The heterogeneous graph built from the nuclear receptor dataset. Nodes represent drugs and proteins. Edges between drugs and proteins represent known interactions and are shown in solid lines. Edges between drugs alone or between proteins alone represent the similarity between them and are also represented by solid lines. Dashed edges represent predicted potentially new interactions

In our method we traverse all simple paths between a drug and a target protein. A simple path means a path where nodes are not repeated so there are no cycles along the path. We do this by using a modification of a classical traversal algorithm like depth-first search to keep track of the visited nodes. The depth-first search is implemented as a recursive function that traverses the graph moving along the edge. We modify it to mark the nodes as they are visited in the recursion, and then remove the mark just before returning from the recursive call. This way we ensure no nodes are visited more than once in a specific path. We have tested our approach with different lengths and found that the length of up to three edges is the most suitable. Thus, for the application in this study we considered only paths up to the length three (although the method is not restricted to this length), i.e. a path should not have more than three edges. This constraint also significantly decreases the time required to find these paths. The assumption behind our method is that a drug and a protein have a higher probability to interact if there are more paths connecting them as the paths represent confident relationships between the nodes. Since the paths can vary in lengths (up to three edges long), we believe that, in general, longer paths should have less contribution to the aggregated score that represents the confidence of an interaction occurring between the end nodes of the path. So, we introduce an exponential decay function that gives less support for paths as the length of the path increases. Equation (1), defines how we aggregate the score from these different paths:

$${\text{score}} = \mathop \sum \limits_{{{\text{p}} = 1}}^{\text{n}} \left( {\prod {\text{p}}_{\text{w}} } \right)^{{\upalpha \times {\text{len(p)}}}}$$
(1)

where \({\text{p}} = \{ {\text{p}}_{1} ,{\text{p}}_{2} , \ldots ,{\text{p}}_{\text{n}} \}\) is the set of the paths connecting a specific drug and a specific protein, pw is the weights of the edges along an individual path, and len(p) is the number of edges of that path; α is a parameter that we choose here to be equal to 2.26 as we found this value maximizes the average result across different benchmark datasets.

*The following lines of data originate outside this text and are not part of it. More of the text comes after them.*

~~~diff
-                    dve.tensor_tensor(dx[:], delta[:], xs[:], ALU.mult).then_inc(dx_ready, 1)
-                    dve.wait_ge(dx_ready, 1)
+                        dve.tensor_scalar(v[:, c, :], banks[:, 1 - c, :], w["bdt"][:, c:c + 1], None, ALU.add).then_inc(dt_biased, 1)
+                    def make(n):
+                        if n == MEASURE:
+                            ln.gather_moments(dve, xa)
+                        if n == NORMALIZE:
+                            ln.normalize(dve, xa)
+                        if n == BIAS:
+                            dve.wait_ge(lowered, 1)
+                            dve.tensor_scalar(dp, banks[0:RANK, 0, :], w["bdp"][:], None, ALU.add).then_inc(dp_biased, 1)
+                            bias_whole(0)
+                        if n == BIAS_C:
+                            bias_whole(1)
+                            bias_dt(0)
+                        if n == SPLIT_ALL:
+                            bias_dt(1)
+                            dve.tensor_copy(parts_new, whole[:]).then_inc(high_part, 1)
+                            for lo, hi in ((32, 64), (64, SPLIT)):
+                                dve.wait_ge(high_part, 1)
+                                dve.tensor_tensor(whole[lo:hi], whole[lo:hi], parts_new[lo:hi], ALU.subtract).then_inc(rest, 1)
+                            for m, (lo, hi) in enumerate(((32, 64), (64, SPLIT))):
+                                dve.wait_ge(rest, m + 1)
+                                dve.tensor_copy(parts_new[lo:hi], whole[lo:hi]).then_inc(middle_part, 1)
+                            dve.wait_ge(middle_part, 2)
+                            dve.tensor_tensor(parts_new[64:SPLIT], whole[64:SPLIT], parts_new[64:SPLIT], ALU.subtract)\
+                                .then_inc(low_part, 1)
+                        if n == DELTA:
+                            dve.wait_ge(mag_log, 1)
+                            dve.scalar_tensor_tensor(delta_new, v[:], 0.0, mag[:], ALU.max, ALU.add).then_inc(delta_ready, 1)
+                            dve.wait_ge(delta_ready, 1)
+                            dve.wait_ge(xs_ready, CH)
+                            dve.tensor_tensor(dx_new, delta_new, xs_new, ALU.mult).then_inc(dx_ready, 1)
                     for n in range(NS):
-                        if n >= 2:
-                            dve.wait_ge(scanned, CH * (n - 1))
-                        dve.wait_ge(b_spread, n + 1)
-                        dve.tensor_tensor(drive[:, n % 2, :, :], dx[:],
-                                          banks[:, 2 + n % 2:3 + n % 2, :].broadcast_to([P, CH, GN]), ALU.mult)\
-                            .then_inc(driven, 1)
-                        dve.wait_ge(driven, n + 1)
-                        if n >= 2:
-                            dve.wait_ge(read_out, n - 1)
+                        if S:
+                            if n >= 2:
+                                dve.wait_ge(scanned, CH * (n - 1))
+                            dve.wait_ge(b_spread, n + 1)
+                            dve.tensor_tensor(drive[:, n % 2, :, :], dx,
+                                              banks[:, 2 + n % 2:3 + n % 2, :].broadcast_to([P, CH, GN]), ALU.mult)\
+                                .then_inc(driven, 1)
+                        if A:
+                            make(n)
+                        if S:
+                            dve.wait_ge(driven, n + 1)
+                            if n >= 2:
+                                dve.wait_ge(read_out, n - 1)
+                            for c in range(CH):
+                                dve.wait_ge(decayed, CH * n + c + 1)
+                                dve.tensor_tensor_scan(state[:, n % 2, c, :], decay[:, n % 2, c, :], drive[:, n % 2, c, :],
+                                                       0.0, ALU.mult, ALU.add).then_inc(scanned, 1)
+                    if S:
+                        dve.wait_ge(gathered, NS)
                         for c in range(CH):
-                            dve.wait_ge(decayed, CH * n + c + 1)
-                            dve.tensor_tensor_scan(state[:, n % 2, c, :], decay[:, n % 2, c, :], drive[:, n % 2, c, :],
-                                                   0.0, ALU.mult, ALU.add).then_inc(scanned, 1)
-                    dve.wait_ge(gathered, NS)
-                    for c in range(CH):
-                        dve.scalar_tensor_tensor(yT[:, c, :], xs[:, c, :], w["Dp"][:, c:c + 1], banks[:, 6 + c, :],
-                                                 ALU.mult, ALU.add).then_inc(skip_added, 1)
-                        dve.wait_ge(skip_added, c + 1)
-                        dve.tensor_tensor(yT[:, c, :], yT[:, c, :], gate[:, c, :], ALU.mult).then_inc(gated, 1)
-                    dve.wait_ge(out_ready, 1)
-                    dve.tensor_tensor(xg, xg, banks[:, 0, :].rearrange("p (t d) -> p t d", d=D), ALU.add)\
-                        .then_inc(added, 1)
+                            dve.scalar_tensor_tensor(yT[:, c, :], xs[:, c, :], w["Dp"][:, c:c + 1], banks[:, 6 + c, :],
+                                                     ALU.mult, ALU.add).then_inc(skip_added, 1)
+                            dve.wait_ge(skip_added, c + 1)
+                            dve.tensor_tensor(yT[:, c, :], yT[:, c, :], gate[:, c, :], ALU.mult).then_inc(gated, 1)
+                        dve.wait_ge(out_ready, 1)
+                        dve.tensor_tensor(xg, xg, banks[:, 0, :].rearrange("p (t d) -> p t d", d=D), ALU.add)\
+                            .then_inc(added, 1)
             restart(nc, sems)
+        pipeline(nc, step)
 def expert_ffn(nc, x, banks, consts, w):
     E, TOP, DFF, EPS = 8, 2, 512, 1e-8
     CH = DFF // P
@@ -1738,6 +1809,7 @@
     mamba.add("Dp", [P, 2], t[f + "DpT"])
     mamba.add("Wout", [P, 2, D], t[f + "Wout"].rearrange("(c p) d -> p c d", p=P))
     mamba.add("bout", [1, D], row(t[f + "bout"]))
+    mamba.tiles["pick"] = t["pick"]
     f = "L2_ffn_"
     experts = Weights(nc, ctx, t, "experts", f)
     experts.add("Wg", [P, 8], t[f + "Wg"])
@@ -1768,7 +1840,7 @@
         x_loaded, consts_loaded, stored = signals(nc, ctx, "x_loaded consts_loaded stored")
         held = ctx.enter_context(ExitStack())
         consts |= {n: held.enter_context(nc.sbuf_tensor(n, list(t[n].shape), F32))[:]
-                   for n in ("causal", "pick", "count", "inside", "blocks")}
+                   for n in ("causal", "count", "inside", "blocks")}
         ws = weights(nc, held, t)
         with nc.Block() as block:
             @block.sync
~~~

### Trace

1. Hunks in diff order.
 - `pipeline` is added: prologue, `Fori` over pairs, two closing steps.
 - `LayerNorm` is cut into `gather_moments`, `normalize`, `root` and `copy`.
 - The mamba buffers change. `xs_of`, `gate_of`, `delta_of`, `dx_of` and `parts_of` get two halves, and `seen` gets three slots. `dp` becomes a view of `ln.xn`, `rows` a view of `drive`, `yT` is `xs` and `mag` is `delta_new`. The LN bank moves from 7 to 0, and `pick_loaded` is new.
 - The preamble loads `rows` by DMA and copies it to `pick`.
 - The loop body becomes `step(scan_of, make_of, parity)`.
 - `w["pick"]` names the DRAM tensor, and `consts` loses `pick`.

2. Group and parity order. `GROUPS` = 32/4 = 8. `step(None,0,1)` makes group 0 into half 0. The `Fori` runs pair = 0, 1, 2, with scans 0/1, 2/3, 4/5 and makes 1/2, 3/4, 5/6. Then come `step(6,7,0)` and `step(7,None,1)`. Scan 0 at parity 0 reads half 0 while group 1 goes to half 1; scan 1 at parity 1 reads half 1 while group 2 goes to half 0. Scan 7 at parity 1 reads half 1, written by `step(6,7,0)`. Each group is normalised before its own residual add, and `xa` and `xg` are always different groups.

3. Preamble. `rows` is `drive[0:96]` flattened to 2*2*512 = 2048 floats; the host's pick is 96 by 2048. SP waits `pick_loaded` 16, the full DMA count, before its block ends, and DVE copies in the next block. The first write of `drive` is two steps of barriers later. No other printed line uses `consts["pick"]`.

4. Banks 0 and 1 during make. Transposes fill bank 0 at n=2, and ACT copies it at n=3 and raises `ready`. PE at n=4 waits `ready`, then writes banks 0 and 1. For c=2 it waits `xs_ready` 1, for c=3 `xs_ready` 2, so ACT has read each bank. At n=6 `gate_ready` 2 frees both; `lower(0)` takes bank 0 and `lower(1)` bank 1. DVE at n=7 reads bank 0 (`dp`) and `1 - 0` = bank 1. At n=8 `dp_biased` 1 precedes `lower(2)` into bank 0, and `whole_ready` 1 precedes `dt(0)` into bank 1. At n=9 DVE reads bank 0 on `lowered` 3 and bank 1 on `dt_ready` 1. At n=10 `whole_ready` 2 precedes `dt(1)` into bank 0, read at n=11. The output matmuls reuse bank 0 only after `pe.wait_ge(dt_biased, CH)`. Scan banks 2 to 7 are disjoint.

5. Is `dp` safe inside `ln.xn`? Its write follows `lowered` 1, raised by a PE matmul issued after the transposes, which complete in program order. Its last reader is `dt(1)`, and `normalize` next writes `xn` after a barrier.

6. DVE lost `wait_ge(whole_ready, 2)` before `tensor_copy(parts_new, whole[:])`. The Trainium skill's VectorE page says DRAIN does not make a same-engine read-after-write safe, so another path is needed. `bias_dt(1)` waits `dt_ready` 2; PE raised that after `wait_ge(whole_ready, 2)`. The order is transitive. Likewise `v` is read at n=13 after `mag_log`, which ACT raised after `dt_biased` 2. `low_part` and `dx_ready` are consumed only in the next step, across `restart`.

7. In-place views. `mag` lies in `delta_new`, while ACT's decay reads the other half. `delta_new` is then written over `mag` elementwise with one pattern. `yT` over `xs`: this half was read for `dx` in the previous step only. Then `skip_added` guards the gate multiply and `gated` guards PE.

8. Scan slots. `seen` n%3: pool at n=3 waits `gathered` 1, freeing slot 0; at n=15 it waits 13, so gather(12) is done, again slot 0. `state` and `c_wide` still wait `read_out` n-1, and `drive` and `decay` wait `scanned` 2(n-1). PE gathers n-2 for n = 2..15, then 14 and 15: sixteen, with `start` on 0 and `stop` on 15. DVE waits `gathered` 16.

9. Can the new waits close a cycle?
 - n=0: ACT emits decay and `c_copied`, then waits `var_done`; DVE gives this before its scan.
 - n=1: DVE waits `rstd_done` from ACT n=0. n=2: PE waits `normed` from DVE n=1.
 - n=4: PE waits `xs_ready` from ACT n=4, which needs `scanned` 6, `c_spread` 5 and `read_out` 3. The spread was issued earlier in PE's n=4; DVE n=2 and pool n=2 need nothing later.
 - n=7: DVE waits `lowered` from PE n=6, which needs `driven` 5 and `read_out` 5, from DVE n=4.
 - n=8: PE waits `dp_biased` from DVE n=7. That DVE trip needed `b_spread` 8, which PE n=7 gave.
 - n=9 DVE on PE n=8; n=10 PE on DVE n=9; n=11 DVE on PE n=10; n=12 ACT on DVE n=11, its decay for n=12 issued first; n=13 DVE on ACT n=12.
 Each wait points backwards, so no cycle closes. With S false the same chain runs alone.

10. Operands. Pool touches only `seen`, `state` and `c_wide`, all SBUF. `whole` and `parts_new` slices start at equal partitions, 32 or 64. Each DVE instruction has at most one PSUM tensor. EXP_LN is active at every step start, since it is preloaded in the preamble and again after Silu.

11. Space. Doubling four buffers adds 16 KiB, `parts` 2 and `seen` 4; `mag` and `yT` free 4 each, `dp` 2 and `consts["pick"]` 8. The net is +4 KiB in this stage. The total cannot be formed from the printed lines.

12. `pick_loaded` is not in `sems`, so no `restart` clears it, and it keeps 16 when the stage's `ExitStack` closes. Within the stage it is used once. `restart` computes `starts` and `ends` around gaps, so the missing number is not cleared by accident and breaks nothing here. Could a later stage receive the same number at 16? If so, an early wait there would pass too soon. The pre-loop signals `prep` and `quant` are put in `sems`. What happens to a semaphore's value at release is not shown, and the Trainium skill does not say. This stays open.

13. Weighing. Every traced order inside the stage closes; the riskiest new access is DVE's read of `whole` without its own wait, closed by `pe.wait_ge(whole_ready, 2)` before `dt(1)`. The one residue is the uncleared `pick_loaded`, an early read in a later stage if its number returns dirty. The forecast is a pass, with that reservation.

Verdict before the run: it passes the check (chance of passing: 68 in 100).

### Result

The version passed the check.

However, it is possible to assign different values to each dataset for somewhat better results. Figure 2 shows the effect of changing this parameter across different datasets. For a path between a drug and its target we multiply the edges weights along the path. After that, we do the same for all other paths between this drug–target pair and aggregate the score through summation. We show the pseudocode for the DASPfind algorithm in additional files (Additional file 1: Figure S1). DASPfind can be accessed online at: http://www.cbrc.kaust.edu.sa/daspfind.

Fig. 2
figure 2

Results of changing α parameter across different datasets

Our method differs from other methods in that it uses, in a specific manner not utilized by other methods, the similarities between drugs and between proteins along with the topology of the heterogeneous graph. For example, our method can utilize the following path over the network: drug1 (start) → protein1 → drug2 → protein2 (end), which maps to the following example path in the bottom-right side of Fig. 1: D00316 → hsa5915 → D00094 → hsa6096. Such a path gives the additional information that drugs interacting with the same target have some degree of similarity between them. Also, in most of the studies utilizing the network structure, all paths over the network contribute equally to the score, while we apply a decay function so that longer paths would have a lower total score.